Unicode is IMO horrible when considered as a binary interface to
anything.
Since it was never built for that, it's hardly surprising.
Even its basic control characters are horrible if allowed in program
text: for example
The only well-defined 8-bit control characters in Unicode are TAB, CR, LF, and NEL; everything else is mapped in from other character sets, and can be changed without affecting the Unicode status of the rest.
The only way to defend against this would be
requiring valid source code to have bidirectional nesting strictly
isomorphic to the program parse tree nesting.
Or to stop paying attention to how code is rendered and solely to what codepoints it contains, which is what happens in practice.

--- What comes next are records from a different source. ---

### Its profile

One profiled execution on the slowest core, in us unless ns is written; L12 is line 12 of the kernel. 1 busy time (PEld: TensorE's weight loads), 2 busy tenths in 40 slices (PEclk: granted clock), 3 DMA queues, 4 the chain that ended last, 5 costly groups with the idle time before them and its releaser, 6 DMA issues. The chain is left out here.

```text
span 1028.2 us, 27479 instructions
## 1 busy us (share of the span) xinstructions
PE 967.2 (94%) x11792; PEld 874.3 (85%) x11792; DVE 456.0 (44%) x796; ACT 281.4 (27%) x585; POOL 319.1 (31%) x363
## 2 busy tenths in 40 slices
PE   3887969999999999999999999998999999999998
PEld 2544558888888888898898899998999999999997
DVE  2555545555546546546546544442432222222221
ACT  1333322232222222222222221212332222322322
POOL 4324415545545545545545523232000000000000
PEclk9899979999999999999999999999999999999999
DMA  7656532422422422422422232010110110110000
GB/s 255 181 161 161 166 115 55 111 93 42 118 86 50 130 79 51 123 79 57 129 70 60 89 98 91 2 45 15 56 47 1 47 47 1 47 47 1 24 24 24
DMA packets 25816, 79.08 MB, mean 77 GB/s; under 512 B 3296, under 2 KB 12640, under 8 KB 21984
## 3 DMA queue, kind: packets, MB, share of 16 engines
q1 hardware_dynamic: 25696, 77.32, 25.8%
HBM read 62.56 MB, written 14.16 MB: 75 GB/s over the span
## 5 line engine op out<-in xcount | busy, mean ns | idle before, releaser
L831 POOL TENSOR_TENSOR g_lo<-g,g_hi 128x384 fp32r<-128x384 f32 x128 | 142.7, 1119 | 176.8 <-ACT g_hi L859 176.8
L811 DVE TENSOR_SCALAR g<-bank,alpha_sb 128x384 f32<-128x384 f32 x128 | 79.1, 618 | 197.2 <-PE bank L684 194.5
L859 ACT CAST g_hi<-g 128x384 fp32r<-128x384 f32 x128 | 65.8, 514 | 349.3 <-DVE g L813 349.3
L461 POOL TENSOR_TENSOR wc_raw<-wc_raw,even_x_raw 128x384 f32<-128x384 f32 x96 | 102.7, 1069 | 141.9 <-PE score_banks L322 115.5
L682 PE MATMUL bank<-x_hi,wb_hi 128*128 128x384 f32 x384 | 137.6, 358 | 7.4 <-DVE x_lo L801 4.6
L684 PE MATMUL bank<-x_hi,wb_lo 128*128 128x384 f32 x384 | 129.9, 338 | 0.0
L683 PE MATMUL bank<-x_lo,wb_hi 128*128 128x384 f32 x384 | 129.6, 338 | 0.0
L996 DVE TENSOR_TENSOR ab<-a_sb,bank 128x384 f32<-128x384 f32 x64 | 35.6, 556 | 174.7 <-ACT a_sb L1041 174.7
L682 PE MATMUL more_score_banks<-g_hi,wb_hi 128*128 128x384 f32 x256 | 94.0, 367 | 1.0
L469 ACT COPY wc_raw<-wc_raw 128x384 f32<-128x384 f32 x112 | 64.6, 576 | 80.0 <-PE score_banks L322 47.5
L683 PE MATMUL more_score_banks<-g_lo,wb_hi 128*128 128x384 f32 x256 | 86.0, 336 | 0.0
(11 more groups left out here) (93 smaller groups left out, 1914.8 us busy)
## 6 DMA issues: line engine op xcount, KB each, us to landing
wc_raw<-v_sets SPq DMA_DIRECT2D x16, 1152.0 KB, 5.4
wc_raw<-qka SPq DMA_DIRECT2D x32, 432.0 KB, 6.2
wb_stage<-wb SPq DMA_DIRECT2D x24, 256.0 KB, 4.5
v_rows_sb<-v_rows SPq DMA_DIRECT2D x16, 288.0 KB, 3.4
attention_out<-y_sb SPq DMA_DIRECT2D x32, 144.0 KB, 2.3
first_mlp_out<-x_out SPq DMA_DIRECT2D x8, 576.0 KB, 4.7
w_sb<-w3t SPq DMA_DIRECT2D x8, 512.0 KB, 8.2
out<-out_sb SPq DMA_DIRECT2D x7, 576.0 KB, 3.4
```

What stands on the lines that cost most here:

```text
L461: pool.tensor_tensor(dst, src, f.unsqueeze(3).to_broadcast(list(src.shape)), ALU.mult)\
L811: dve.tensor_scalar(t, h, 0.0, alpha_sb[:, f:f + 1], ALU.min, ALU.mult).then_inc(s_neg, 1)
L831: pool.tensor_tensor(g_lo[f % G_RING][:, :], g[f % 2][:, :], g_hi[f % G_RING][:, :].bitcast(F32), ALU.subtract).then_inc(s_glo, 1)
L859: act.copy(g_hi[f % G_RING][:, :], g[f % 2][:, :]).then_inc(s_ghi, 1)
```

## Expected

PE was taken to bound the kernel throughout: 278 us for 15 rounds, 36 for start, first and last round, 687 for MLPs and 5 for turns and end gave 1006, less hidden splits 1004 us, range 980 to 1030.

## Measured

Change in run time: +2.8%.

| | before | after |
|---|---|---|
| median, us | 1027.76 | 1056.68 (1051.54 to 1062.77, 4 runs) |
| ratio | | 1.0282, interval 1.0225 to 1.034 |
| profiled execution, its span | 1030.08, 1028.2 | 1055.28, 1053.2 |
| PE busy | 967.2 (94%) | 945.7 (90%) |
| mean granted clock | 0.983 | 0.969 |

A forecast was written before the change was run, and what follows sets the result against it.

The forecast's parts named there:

On the other hand, identifiers are both linguistic and non-linguistic at the same time, and that's why they need Unicode. (I read somewhere that Java became popular in Japan before other places was that identifiers could be written in actual orthography, not just romanization or katakana-ization.
My opinion is that if you're going to have unicode strings, you
can't use them for any purpose other than representing language. If
you can, then you have something which will, by definition, be
non-conforming to the unicode standard. It would allow low
surrogates to appear by themselves or in the wrong order with high
surrogates, or allow them to appear in UTF-32, or allow
non-character values to occupy positions in the string, or allow
strings to be divided in the middle of a grapheme cluster, or allow
you to make non-normalized strings, or any of a thousand other
things that result in a bogus, non-conforming string.
I agree with all points but the last. There are multiple levels of normalization, and to make all but one impossible is a grave mistake. The same is true with so-called grapheme clusters: which clusters are appropriate and which are not depends on the language being used.
If you think you need a NUL
in the middle of a string, then you are not using it to represent
language. Use a blob instead.
Emphatic +1, where blobs are typically bytevectors.